Alex: That’s a fascinating story. Getting mobbed in China, launching your career. I love it. So tell me about The Carrot Principle.

Adrian: Well, what’s interesting is that we’ve written, as I mentioned, a parable book, Managing with Carrots was a case study book of what we were doing with different organizations, but what we found was that when we wrote The Carrot Principle, we teamed with Willis Towers Watson, and they opened up their database to us of millions of people in their databases and we started looking with their statisticians and their PhDs to analyze what really made a great leader, what made a great manager, and what we found was that great leaders have five characteristics in common. They’re good goal setters, they hold people accountable, etc. One of the things that nobody had really talked about before was they are better at recognizing than their peers and they’re a lot better at it. And that’s what we found on The Carrot Principle was that there’s data to back up that if you’re good at recognizing and appreciating your employees, well, then, you’re going to see higher levels of customer satisfaction, employee engagement, all the things we’re looking for, employee loyalty, etc., and yet, it’s one of those things that, unfortunately, so few managers do well. So that was really the impetus of the book, and the idea, the carrot, was the old Aesop’s Fable, it’s better to lead our people with a carrot than it is to beat them with a stick. So I just remember talking to people who said, I was walking through the airport and I saw that carrot on the cover and they go, “I had to know what that was about,” so it was very intriguing, I think, for people.

Alex: Yeah, it really is. Everyone has heard about the carrot and the stick and I think most people would probably prefer the carrot.
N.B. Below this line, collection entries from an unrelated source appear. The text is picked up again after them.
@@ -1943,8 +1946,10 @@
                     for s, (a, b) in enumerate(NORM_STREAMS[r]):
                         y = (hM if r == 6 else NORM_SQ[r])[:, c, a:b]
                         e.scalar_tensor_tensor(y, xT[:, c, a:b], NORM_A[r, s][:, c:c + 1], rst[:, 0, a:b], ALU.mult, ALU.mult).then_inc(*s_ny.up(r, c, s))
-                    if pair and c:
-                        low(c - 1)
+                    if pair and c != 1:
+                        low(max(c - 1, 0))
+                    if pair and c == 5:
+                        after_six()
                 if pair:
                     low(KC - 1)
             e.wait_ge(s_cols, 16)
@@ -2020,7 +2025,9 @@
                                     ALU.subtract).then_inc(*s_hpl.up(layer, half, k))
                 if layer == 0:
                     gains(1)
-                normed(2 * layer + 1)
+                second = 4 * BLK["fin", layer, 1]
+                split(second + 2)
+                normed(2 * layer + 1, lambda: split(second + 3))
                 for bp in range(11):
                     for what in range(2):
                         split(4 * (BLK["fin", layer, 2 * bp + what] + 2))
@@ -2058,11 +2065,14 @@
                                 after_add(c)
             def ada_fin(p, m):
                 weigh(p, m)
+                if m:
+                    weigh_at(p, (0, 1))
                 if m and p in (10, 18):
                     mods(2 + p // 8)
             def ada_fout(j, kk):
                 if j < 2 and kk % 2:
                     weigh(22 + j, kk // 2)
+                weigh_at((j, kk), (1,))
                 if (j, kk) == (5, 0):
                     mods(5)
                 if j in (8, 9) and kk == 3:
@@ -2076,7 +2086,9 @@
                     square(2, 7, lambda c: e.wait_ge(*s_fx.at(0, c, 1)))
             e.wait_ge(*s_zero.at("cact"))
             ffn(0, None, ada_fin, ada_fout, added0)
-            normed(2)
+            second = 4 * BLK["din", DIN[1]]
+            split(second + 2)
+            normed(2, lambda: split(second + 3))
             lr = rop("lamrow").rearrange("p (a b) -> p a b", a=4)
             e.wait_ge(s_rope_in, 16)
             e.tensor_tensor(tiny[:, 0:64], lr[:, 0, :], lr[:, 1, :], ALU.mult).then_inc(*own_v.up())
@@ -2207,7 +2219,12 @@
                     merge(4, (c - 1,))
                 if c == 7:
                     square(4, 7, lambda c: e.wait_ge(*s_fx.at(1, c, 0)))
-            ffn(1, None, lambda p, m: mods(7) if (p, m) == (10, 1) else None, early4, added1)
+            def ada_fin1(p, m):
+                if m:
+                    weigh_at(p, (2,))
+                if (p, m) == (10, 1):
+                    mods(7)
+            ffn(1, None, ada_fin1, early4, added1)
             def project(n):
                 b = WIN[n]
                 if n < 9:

Adrian: Yeah. Yeah. And then we forget that when we become leaders. We forget what it was like back in the day when we weren’t the leader, where we were motivated by different things over our careers and we’ve done a lot of studying now, 20 years later, in human behavior. If I’m a senior manager or an executive, I’m motivated in very different things. I may be motivated by money and people say money is not a motivator. Well, when you’re making a lot of money, it actually can be. But when you’re not, when you’re making a set amount of money, there are other things that are a lot more motivating to you, because you know you’re not going to get big bonuses or stock options. Those things are very specific thank you, that somebody actually knows the value that I’m creating here at work is very meaningful. Now, two years ago, we updated The Carrot Principle with a new book called Leading with Gratitude and that’s the latest thinking, the latest data on recognition and we took it from recognition to gratitude because gratitude is bigger. Gratitude is actually seeing the behavior that’s being created around you and then recognizing it afterward. 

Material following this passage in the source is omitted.